Posted on 4/1/24 at 1:11 pm to
Posted by Athanatos
Baton Rouge
Member since Sep 2010
8141 posts
Posted on 4/1/24 at 1:11 pm to
I don’t think that looking at people who simply have law degrees is enough. You need to evaluate positions that require the use of a law degree. I would be shocked to find a significant number of practicing Louisiana attorneys working in the private sector for less than $100k a year after ten years of practice.

Even a small town lawyer with his own firm billing at $150/hour would easily hit that billing 1500 hours a year.
Posted by Ace Midnight
Between sanity and madness
Member since Dec 2006
89622 posts
Posted on 4/1/24 at 1:25 pm to
quote:

Even a small town lawyer with his own firm billing at $150/hour would easily hit that billing 1500 hours a year.


That's not the way it works. Assume a non-BR or New Orleans defense firm. Bill 1500 at $150. That's $225k, right? A full third of that goes right to overhead. If an associate, another 1/3 goes to the partners. Now, the partners (again, assume 6 or 7 out of 20 attorneys) will get a third of their own receipts, maybe at a little bump in rate, plus the profit sharing. Associates might get a bonus for getting over $225k (assuming your numbers and it fits the business model). So you have about 14 associates in this hypothetical firm making $100k or less.

ETA Your comment was a solo firm billing $150. Sorry to have gotten into firm economics. Assuming the attorney runs a very lean operation, rent, staff, Westlaw, insurance, etc., are going to bite off 40% of receipts ... easily. And, assuming this is mainly domestic or other boutique practice, business and getting bills paid will present unique challenges. My firm economics from above are the majority of billable firms, ie insurance defense.
This post was edited on 4/1/24 at 1:47 pm
Posted by SlowFlowPro
Simple Solutions to Complex Probs
Member since Jan 2004
423547 posts
Posted on 4/1/24 at 2:10 pm to
quote:

Even a small town lawyer with his own firm billing at $150/hour would easily hit that billing 1500 hours a year.

That's 225k gross.

For a small town attorney to bill 1500, you're likely looking at a receptionist and secretary/paralegal.
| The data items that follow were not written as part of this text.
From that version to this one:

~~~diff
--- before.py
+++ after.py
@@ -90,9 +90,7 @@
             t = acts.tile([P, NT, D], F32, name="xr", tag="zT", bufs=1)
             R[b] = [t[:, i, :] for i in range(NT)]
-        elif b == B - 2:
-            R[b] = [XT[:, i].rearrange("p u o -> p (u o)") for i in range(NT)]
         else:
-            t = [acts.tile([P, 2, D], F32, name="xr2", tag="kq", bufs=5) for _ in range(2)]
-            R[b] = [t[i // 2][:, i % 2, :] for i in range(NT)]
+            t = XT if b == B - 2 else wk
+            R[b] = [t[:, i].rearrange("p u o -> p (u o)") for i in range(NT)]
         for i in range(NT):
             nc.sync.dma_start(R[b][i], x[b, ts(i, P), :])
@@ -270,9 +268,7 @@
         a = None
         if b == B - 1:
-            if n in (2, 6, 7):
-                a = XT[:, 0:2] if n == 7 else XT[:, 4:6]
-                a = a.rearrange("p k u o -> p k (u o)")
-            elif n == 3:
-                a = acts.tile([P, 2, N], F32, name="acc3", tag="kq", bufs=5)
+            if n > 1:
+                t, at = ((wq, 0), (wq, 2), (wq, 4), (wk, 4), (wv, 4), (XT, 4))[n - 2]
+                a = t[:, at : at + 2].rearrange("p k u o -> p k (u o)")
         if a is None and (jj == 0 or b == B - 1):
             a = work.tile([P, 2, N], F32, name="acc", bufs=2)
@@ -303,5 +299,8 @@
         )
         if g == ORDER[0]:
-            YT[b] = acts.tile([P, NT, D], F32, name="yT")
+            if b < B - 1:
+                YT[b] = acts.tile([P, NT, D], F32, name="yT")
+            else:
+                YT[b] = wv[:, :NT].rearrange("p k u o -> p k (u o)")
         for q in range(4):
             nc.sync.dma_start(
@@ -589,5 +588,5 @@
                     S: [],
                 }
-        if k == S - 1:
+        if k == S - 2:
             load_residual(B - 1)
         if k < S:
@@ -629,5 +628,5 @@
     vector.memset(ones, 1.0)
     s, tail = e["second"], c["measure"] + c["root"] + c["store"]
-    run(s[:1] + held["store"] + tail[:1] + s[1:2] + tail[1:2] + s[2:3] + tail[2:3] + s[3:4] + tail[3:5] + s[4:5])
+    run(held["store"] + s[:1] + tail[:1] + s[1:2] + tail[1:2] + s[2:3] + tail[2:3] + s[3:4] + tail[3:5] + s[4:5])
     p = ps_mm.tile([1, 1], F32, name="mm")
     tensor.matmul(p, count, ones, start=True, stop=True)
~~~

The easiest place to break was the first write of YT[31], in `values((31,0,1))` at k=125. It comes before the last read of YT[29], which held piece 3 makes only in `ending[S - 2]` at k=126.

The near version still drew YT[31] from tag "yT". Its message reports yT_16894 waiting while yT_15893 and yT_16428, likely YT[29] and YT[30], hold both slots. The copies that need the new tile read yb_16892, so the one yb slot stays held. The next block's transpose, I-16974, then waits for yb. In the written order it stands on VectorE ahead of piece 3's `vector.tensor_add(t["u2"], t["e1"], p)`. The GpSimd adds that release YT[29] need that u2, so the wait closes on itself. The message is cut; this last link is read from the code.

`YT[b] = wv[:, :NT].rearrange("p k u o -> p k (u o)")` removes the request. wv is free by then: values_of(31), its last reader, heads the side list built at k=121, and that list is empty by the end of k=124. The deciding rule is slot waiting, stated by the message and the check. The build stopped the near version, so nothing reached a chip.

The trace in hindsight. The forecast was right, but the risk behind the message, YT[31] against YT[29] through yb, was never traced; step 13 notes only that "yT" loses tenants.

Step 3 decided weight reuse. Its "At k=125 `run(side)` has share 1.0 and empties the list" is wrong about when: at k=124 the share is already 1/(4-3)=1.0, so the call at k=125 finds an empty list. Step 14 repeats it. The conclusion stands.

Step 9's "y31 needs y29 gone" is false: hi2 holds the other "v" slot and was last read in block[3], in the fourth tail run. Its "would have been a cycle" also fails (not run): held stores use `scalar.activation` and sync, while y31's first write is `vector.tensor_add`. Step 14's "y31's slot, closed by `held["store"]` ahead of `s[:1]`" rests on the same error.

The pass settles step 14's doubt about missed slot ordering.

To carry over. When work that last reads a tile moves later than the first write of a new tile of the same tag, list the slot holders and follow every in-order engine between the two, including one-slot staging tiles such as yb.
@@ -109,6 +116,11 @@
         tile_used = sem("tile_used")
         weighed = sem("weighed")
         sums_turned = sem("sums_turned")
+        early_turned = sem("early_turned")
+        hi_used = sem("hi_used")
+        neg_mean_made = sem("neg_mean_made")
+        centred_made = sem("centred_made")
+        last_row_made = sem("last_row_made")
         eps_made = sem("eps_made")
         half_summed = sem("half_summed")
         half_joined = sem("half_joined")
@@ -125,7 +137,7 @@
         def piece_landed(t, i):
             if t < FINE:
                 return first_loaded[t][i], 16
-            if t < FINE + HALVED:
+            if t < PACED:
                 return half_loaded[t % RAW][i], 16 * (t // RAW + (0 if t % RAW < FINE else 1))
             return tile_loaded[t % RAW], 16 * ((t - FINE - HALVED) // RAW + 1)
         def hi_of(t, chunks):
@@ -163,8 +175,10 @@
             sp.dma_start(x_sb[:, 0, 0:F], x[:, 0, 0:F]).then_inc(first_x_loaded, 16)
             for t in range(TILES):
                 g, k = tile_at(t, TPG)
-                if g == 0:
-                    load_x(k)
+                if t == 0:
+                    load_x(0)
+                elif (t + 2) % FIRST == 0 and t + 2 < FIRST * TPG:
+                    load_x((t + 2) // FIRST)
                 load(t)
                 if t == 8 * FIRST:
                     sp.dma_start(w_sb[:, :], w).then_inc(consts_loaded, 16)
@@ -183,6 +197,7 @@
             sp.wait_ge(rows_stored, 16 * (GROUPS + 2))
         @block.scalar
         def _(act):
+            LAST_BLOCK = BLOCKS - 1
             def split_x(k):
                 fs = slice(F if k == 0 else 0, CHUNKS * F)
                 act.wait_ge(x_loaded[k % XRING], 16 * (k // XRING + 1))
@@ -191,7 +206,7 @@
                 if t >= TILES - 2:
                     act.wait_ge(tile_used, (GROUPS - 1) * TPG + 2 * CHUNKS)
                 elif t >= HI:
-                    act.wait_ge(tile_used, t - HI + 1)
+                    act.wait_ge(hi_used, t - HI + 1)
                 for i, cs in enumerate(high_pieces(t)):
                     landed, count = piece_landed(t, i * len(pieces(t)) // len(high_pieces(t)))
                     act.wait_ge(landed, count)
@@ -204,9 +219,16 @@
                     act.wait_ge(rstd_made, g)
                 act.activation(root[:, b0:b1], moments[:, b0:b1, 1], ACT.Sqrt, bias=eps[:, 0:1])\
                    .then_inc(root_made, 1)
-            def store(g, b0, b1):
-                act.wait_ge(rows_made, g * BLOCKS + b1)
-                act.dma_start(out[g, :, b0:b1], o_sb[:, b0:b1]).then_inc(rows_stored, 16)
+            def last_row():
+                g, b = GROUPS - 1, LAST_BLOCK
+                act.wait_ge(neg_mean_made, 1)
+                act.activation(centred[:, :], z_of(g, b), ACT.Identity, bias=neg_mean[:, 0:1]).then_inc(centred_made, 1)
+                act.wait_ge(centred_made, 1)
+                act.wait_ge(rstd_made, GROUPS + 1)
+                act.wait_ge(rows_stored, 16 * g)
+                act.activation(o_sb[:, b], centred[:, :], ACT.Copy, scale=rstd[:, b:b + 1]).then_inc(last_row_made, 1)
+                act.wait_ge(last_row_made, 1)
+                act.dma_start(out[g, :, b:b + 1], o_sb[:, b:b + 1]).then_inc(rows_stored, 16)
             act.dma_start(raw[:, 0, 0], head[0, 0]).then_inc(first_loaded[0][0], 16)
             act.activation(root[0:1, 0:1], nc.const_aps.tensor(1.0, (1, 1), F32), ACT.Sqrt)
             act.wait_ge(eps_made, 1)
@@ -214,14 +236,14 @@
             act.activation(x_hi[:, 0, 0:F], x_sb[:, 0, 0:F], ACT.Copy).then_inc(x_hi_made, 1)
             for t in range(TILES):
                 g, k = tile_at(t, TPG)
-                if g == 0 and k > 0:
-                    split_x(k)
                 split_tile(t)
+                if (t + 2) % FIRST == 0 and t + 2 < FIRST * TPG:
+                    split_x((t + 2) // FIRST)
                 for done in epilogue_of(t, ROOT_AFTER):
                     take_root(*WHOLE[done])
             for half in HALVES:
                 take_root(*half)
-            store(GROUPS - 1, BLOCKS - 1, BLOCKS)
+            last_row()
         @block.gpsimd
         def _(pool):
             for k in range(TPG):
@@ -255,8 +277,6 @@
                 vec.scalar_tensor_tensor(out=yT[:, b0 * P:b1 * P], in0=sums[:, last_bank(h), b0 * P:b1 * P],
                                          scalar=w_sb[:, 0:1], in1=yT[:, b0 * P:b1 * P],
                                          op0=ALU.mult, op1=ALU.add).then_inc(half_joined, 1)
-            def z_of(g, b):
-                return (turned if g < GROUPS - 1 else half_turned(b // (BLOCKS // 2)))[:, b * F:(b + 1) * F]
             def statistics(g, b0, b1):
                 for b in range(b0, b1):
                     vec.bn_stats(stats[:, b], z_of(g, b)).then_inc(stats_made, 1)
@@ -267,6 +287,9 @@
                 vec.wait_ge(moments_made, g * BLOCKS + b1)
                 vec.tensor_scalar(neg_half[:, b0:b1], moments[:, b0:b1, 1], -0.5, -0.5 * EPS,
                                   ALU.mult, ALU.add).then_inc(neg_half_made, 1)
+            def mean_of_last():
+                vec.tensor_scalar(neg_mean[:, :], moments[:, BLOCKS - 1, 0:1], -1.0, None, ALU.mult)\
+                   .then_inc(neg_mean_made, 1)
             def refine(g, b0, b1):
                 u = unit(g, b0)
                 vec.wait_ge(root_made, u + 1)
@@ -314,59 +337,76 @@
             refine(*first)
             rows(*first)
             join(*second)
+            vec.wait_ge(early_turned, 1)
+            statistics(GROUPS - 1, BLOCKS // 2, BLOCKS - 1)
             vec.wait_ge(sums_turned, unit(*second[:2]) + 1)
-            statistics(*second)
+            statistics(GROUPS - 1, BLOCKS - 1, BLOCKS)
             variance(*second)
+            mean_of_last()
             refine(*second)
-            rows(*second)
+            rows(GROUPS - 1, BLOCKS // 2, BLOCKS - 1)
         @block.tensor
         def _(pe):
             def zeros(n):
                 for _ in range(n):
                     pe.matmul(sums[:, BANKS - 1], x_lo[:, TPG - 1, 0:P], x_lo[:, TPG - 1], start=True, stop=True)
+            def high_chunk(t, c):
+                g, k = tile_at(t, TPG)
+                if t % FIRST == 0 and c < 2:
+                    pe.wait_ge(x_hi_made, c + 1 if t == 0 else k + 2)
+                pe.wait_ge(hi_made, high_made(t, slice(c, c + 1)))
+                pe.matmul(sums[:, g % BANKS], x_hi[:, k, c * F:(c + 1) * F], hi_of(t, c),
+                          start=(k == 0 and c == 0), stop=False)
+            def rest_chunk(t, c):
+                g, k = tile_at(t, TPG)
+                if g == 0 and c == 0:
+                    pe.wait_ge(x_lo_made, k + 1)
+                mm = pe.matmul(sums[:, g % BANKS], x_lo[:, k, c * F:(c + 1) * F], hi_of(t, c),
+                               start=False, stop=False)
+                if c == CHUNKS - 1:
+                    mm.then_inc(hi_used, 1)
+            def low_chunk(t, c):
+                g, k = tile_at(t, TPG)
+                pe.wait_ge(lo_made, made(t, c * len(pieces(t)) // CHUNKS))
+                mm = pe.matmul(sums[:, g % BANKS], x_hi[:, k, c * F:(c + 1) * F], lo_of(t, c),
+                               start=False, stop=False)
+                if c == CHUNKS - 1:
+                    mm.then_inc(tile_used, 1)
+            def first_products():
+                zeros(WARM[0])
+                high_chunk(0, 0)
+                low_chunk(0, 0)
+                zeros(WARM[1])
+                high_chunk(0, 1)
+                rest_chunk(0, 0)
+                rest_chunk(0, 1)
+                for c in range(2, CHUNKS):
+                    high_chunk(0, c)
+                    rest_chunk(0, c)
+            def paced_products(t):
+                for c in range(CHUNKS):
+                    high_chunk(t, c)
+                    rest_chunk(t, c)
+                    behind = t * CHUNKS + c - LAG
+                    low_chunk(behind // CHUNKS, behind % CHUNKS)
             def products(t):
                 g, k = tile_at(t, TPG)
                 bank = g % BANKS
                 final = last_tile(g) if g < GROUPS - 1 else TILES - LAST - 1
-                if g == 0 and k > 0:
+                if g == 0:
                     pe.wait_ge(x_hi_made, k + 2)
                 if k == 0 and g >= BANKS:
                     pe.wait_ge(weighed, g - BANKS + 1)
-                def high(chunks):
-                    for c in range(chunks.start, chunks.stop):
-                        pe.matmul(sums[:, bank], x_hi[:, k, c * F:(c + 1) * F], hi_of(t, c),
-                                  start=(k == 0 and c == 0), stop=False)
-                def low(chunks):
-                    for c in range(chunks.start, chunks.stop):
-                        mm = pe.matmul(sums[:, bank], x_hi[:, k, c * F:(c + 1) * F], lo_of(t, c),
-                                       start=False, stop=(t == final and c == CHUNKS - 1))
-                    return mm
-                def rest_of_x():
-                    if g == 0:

Assuming he's not shady and doesn't make them ICs, that's 70-90k in terms of salary, employer taxes, WC, etc.

Right there with no overhead, you're at 135-150k.

Then there is malpractice (3k), rent (12-30k), supplies, CLEs, equipment, etc.

That's also assuming you're paid 100% on those 1500 hours and I would imagine actual collection for a small firm would turn 1500 billed hours into 1200-1300 paid hours in the best year.

*ETA: 1500 hours/year is also generous. I made a comment in a CLE a year or 2 ago that the city of Jennings has almost no lawyers who are not taking government money (DA salary, PD salary, PD contract, judge, etc.) to survive.